There was more shooting, yelling, running. I looked up just in time to see Cop Dracula disappear into the thicket on the side of the road. Then, the cop called Arnold gave chase. My Caddy billowed black smoke and Jenny screamed, “Sean, let’s get out of here!”

And it hit me. She’d called me Sean. Just now, but also back at the diner, and yesterday in bed. Jenny knew my real name was Sean, not Allen. But, how? Gunshots rang out from the thicket on the side of the road. Yeah, let’s worry about that later.

Jenny broke her zip-ties using my shoe-laces, then she kicked out the rest of the shattered window on her side. She reached out and grabbed the outside handle and opened the door. She jumped out, slamming the door behind her. She raced around to the other side, got in the driver’s seat, and we tore the fuck out of there.

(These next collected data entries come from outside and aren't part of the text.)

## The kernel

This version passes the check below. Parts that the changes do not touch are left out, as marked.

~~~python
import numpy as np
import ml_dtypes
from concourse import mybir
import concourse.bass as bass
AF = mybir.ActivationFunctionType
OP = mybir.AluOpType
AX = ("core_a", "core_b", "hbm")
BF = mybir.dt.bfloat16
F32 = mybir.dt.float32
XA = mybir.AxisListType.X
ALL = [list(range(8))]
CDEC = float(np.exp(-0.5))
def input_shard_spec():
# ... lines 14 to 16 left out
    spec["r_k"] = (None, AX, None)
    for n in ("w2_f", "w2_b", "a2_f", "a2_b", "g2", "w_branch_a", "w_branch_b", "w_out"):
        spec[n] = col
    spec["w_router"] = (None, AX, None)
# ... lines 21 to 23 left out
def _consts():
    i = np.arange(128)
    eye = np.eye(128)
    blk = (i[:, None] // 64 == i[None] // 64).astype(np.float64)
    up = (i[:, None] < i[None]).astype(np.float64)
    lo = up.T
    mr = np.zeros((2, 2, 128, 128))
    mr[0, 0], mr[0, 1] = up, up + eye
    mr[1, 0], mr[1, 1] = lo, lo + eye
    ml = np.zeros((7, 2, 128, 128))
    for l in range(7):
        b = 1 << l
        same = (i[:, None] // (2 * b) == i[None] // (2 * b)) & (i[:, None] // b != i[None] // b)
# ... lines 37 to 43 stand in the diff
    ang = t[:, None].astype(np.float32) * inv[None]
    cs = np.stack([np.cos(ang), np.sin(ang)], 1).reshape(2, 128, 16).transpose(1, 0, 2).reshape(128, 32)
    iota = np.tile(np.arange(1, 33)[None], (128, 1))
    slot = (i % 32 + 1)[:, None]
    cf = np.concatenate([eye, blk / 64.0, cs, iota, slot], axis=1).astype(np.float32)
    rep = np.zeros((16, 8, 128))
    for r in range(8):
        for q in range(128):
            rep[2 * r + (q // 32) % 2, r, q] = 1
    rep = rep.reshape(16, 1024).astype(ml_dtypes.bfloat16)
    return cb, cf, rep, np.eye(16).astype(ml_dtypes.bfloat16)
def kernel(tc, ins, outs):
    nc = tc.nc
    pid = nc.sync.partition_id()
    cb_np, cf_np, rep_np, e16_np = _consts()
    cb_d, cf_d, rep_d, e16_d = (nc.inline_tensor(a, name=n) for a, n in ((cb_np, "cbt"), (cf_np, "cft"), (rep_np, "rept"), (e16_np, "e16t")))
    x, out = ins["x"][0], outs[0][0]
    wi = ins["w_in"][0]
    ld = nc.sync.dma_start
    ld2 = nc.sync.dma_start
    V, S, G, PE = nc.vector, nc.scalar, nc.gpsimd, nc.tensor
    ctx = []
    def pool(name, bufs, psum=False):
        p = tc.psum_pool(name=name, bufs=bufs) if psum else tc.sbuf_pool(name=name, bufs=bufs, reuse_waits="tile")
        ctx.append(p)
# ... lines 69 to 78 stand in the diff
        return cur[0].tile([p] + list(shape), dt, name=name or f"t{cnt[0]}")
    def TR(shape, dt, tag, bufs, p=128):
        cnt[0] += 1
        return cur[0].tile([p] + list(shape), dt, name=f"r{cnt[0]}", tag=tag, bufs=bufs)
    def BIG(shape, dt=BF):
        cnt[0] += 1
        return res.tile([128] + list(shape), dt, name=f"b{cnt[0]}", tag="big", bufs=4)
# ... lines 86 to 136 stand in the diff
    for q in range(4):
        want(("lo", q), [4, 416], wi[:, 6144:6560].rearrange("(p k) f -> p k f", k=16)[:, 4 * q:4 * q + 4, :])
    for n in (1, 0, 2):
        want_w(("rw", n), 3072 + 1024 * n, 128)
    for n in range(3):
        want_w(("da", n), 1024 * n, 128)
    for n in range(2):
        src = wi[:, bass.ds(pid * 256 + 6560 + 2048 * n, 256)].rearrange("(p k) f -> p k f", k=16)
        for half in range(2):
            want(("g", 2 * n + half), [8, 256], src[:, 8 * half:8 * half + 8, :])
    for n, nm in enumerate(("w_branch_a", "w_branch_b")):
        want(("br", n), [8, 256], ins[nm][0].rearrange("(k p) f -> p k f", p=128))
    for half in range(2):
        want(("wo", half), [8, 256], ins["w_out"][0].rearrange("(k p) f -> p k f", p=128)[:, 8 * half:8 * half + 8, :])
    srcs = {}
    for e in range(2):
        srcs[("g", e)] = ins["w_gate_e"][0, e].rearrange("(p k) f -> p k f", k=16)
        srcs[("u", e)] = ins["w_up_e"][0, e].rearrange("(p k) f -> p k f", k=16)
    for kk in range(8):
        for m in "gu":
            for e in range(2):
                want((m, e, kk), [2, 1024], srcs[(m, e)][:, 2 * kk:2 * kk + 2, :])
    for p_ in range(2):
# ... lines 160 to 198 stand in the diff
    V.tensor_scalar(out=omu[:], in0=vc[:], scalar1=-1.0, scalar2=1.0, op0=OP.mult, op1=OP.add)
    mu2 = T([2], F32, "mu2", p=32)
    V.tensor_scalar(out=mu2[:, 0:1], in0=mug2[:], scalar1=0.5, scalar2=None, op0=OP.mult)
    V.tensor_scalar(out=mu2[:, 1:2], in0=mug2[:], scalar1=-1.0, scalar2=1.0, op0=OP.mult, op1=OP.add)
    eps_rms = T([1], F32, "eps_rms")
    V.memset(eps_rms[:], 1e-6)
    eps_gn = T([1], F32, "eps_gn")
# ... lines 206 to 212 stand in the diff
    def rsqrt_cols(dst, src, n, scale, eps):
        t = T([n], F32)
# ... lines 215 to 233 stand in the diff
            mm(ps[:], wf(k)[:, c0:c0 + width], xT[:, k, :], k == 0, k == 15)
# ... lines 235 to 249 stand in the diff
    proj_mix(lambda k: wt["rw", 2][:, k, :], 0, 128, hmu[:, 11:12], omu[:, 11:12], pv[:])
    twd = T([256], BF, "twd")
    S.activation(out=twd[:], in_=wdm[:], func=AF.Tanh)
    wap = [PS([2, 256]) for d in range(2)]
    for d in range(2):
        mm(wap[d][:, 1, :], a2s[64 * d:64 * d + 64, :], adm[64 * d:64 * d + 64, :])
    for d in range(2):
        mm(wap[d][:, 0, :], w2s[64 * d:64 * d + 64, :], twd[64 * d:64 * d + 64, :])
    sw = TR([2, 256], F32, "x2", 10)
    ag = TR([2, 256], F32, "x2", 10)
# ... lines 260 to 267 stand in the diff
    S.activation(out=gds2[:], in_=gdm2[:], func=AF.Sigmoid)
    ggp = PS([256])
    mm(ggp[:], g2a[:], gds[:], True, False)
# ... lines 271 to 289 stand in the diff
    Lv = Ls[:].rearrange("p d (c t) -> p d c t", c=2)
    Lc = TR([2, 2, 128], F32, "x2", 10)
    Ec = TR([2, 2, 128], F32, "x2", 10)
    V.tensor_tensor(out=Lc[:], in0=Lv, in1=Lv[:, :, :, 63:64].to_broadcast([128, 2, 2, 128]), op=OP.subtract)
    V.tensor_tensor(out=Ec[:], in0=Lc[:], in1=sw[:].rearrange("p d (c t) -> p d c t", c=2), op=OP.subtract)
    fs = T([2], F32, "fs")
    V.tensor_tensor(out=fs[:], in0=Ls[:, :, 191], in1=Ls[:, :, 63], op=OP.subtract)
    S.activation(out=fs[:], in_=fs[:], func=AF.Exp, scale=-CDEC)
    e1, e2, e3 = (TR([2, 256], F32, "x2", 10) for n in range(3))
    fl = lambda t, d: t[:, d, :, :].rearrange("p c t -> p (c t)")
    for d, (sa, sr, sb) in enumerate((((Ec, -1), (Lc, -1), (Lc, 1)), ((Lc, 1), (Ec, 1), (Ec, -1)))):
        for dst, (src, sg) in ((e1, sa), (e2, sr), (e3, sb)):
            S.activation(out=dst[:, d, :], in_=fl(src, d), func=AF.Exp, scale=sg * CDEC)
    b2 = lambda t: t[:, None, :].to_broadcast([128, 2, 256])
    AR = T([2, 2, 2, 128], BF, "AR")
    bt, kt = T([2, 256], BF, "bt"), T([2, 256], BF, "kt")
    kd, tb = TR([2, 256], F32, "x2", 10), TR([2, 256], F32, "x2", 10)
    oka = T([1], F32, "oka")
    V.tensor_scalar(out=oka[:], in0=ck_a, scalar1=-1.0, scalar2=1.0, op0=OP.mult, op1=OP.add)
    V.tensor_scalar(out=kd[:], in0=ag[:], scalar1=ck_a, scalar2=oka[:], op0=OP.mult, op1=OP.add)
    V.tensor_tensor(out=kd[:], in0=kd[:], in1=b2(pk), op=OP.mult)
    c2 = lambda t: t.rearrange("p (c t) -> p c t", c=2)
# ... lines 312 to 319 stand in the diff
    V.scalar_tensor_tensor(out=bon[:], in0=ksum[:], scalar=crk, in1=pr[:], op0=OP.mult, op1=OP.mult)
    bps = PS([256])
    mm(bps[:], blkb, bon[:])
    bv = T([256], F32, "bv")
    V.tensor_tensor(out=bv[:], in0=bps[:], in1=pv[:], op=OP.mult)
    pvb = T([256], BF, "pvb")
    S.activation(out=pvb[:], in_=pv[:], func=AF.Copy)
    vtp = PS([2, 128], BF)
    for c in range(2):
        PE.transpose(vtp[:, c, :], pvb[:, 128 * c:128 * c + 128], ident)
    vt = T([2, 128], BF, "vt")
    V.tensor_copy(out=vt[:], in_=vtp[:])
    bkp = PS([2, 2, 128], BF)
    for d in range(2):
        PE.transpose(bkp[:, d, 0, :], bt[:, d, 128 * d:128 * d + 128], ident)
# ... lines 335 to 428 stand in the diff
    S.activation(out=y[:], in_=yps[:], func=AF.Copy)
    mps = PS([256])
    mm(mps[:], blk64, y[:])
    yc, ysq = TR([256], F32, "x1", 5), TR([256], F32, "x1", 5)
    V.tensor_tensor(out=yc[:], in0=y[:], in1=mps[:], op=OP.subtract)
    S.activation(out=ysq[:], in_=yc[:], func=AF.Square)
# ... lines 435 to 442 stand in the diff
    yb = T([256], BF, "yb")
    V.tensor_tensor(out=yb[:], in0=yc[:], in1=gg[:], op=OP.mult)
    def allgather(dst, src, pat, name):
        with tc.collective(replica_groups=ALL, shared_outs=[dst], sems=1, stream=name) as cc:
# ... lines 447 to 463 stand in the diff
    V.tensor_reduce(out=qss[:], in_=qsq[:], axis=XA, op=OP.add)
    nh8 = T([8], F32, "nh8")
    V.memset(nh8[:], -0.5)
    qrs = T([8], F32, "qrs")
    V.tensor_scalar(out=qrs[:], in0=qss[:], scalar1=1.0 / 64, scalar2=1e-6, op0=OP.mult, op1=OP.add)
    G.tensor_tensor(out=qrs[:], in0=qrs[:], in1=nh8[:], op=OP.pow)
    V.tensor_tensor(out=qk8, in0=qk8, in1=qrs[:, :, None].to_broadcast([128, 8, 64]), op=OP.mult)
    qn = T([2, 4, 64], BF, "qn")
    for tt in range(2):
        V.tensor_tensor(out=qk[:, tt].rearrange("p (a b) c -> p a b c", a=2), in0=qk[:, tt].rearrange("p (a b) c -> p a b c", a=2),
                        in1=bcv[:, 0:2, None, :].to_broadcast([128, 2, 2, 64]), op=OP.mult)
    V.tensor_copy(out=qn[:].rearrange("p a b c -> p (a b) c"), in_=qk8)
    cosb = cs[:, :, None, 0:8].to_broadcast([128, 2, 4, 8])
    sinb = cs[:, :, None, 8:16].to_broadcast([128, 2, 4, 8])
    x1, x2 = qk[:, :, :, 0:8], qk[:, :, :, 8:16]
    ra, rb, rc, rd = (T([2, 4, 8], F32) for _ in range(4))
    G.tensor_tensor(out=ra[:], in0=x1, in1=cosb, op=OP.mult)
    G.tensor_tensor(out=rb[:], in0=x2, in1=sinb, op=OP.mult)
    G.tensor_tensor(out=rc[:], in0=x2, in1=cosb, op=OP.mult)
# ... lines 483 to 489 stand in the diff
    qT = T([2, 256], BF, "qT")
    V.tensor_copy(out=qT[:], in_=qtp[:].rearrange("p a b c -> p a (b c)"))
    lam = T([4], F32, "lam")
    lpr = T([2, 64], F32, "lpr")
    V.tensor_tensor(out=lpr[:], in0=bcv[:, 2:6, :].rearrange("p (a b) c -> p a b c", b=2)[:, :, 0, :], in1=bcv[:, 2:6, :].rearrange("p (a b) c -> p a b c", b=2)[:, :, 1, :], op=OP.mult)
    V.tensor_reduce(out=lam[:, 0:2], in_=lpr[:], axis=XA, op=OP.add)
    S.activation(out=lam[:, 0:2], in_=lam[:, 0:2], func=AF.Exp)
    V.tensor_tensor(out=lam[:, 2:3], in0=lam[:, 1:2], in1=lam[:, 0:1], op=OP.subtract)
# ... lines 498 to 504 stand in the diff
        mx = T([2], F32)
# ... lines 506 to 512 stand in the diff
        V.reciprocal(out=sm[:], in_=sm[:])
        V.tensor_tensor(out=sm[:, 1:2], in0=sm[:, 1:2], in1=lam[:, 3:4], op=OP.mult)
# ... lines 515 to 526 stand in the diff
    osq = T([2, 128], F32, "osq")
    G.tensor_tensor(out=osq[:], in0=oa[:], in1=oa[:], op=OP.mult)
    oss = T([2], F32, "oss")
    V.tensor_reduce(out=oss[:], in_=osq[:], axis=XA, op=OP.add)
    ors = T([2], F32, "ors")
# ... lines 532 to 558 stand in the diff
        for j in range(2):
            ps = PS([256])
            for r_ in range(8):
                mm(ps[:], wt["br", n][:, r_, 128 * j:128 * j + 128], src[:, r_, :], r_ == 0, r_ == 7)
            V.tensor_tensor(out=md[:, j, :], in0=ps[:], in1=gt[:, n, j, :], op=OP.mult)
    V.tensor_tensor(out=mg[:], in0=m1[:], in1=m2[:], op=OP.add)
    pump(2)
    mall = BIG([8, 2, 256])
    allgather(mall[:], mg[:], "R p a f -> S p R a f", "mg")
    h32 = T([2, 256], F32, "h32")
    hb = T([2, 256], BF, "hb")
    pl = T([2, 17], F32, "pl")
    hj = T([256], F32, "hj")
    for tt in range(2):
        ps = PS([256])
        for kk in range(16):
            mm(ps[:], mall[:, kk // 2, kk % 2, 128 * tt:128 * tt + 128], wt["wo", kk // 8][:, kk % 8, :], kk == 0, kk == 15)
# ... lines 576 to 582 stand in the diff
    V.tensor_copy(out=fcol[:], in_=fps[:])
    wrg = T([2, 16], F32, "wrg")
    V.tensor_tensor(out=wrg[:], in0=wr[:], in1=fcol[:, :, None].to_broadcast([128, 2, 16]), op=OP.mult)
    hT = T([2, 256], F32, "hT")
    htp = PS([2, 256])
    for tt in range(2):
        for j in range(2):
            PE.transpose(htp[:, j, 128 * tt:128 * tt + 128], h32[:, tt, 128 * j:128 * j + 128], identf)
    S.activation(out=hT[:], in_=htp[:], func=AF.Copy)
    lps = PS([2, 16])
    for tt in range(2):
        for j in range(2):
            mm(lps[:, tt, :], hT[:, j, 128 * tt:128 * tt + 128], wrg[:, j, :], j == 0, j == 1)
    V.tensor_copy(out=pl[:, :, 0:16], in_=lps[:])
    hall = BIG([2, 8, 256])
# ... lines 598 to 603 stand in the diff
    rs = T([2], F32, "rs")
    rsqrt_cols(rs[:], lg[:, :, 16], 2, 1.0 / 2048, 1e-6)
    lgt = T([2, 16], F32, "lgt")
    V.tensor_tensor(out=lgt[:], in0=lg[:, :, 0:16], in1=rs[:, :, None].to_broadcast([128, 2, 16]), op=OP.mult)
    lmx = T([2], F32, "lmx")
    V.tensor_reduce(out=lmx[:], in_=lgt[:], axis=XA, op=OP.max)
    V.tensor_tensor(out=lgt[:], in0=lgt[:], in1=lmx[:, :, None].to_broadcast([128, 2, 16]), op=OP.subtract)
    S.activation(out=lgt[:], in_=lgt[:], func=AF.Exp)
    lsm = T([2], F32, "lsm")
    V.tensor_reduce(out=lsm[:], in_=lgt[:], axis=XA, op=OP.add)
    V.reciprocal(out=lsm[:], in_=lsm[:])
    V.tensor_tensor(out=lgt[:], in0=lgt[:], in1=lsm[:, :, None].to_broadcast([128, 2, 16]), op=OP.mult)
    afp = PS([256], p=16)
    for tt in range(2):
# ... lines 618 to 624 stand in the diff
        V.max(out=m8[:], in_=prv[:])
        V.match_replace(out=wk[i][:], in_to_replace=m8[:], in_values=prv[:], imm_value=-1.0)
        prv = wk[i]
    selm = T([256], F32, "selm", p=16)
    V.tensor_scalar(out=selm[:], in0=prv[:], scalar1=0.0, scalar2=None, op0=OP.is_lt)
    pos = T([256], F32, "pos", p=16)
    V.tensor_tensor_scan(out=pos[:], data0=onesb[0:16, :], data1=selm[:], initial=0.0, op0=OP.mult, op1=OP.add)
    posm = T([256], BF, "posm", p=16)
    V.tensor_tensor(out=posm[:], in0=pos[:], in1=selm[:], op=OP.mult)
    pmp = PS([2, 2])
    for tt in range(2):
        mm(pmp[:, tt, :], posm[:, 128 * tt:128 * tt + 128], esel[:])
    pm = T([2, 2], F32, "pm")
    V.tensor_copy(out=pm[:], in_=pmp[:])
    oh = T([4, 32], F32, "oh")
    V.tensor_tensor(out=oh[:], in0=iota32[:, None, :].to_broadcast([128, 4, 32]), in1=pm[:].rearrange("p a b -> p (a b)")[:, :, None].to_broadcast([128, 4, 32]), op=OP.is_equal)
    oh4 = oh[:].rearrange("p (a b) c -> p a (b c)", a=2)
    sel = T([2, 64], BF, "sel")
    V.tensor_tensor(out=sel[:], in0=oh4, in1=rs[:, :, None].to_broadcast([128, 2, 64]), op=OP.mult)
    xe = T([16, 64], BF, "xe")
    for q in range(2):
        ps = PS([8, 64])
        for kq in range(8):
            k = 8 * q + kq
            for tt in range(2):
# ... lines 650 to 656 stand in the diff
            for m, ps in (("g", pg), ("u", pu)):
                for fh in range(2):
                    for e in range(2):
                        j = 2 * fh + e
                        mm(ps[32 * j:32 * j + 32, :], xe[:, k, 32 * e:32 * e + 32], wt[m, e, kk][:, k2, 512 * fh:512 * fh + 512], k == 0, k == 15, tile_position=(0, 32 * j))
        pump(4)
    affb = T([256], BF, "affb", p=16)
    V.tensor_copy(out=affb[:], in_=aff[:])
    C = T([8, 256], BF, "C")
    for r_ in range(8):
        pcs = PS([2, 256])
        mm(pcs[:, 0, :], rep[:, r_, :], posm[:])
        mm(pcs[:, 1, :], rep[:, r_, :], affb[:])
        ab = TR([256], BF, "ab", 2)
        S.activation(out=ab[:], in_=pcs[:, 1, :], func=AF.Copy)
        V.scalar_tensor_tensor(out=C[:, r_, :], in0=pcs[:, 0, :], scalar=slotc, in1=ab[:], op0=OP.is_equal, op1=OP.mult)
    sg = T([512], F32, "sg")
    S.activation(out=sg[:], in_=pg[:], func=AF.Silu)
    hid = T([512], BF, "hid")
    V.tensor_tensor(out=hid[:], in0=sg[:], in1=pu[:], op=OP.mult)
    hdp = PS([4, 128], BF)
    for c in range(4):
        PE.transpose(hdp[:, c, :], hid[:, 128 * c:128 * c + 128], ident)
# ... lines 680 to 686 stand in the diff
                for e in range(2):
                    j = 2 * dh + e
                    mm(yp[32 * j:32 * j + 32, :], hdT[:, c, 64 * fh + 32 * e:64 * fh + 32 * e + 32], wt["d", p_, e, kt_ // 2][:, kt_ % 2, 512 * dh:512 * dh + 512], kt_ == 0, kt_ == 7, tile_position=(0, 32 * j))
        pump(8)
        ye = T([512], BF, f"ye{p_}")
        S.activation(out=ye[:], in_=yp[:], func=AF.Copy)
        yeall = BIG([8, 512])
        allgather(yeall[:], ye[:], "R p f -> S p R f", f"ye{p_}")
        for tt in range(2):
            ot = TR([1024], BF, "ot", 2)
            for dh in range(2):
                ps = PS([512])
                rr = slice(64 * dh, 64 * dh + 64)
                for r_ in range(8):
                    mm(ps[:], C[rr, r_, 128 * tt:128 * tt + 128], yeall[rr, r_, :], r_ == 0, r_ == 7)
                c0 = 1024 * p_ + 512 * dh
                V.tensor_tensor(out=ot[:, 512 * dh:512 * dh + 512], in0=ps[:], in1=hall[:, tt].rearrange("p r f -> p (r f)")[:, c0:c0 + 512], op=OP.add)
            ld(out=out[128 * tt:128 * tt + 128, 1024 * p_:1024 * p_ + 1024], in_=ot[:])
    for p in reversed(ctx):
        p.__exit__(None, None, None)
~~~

I looked back and didn’t see either cop. Jenny found the lights and turned them on. She cranked the siren and we flew down the highway.

It was spectacular.

Jenny was a good driver. We were flying around curves, nearly catching air (pcue) on some of the bumps. We’d done twenty miles in ten minutes and she said, “I can’t find the keys to the cuffs. That patrolman must have them.”

I said, “Forget it. We need to ditch this car!”

A couple of miles later, I spotted a gravel pit by the side of the road. It went by so fast we had to double back. Jenny drove the patrol car around to the back of the pond in the center, got out, let me out, and pushed the car until it started rolling toward the pit of water.

I said, “Oh shit, my backpack!”

Jenny ran with the car, pulled open the front door, and grabbed my backpack just as the car went over the lip and fell into the water ten feet below.

I couldn’t do a thing. My hands were still cuffed behind me. Jenny told me to hide behind a mound of gravel. She rolled up her pant legs, undid a couple of buttons on her shirt, stood in the middle of the road and thumbed down the next passing eighteen wheeler.

The trucker was all smiles… until he saw me, in handcuffs, walk over. Jenny helped me in, and we hit the road.